Report each line of the records where "update" occurs.

§ **Records to process**:
= = =

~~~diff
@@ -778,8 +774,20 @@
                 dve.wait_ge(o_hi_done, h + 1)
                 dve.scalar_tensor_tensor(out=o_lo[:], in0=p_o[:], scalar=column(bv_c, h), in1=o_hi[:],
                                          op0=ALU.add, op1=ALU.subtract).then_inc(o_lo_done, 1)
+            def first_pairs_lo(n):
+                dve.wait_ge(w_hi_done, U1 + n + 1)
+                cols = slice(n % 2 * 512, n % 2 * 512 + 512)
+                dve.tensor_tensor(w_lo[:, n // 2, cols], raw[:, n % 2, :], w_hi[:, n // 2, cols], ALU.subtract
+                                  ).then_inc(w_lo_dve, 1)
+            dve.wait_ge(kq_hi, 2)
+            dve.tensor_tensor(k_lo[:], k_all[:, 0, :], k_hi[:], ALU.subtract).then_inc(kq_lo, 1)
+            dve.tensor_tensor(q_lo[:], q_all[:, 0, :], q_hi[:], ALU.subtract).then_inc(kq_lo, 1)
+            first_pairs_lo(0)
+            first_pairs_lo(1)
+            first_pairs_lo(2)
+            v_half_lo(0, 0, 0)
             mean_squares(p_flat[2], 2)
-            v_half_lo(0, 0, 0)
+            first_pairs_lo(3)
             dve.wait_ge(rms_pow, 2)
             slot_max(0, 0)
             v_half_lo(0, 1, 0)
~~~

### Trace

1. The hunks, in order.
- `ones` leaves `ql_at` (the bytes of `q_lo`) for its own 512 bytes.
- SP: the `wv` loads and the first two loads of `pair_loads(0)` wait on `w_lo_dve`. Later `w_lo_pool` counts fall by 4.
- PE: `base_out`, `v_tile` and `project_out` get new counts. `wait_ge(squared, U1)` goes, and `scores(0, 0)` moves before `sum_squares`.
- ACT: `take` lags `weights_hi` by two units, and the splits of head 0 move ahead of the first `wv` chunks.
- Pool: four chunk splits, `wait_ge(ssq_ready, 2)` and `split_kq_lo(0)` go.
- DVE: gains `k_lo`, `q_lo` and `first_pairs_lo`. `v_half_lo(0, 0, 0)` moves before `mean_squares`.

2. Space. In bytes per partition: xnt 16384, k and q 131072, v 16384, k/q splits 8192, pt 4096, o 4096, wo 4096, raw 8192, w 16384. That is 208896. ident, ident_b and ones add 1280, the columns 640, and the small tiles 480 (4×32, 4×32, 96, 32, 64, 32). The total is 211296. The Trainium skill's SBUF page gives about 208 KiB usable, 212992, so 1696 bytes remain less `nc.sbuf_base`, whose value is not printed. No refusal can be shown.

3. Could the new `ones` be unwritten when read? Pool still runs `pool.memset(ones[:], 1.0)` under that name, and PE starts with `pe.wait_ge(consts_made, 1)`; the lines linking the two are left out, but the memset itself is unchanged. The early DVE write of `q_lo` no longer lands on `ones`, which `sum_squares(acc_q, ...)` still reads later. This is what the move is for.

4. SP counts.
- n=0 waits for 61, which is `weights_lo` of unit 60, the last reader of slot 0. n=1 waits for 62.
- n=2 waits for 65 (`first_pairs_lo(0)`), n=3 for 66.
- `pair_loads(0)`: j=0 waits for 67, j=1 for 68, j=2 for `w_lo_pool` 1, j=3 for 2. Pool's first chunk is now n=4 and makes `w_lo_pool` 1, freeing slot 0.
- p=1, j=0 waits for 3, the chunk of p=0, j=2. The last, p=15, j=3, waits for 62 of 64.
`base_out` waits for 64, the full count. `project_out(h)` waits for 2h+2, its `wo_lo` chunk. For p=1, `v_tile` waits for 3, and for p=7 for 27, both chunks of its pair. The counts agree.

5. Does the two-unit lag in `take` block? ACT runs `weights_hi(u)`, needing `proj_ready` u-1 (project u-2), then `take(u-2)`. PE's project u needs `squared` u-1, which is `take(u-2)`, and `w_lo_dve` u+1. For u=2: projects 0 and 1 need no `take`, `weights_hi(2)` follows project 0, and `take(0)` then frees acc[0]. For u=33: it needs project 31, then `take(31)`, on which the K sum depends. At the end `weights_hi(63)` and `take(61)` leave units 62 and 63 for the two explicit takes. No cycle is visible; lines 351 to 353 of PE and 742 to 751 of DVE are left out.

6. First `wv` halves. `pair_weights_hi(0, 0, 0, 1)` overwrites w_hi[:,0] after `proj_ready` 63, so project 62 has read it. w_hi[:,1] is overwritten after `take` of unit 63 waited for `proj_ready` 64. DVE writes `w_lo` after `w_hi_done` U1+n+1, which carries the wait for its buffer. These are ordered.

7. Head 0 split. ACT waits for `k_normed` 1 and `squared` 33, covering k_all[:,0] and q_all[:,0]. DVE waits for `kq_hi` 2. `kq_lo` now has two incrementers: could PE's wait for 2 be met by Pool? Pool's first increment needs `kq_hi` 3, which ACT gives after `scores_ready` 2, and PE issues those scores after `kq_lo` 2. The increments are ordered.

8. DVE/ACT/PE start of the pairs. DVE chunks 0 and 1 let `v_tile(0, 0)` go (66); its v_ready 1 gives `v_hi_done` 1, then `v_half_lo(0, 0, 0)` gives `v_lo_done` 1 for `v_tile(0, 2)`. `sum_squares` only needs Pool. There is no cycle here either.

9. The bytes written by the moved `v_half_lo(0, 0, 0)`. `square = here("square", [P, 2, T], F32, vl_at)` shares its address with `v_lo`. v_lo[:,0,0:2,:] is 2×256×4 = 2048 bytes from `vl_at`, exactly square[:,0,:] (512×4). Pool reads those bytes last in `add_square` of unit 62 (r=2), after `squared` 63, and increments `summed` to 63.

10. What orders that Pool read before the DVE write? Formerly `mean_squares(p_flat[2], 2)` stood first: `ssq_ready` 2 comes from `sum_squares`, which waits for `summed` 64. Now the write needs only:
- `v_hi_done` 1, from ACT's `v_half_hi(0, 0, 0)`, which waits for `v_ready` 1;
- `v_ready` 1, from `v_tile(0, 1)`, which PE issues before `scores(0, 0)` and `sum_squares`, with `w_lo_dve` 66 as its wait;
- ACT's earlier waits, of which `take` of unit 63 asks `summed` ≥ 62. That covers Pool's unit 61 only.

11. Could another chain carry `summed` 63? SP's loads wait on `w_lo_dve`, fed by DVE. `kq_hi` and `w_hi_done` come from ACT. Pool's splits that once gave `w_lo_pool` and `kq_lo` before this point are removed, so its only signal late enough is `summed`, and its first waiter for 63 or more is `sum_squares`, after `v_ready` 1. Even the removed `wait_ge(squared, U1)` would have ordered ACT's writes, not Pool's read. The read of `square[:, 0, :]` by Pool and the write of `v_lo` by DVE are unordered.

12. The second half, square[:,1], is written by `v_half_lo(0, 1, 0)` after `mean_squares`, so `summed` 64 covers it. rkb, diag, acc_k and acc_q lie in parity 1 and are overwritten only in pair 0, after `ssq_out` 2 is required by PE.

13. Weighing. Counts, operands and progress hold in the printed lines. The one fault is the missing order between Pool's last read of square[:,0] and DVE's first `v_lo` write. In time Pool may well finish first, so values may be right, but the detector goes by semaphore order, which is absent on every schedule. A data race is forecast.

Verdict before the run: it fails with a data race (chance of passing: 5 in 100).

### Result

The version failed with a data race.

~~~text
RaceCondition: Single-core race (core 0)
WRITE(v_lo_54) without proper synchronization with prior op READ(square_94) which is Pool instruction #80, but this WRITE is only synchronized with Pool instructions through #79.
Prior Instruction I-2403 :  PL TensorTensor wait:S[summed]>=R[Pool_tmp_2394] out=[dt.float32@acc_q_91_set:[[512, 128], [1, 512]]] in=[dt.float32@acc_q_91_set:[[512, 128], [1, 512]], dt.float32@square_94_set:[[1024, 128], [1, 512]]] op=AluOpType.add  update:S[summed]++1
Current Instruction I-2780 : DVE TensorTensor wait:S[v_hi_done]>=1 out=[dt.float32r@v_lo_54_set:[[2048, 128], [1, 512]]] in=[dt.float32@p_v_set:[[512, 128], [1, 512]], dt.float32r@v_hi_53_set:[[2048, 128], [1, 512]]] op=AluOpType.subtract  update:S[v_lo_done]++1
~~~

= = =

§ **Exercise response**:
Prior Instruction I-2403 :  PL TensorTensor wait:S[summed]>=R[Pool_tmp_2394] out=[dt.float32@acc_q_91_set:[[512, 128], [1, 512]]] in=[dt.float32@acc_q_91_set:[[512, 128], [1, 512]], dt.float32@square_94_set:[[1024, 128], [1, 512]]] op=AluOpType.add  update:S[summed]++1
Current Instruction I-2780 : DVE TensorTensor wait:S[v_hi_done]>=1 out=[dt.float32r@v_lo_54_set:[[2048, 128], [1, 512]]] in=[dt.float32@p_v_set:[[512, 128], [1, 512]], dt.float32r@v_hi_53_set:[[2048, 128], [1, 512]]] op=AluOpType.subtract  update:S[v_lo_done]++1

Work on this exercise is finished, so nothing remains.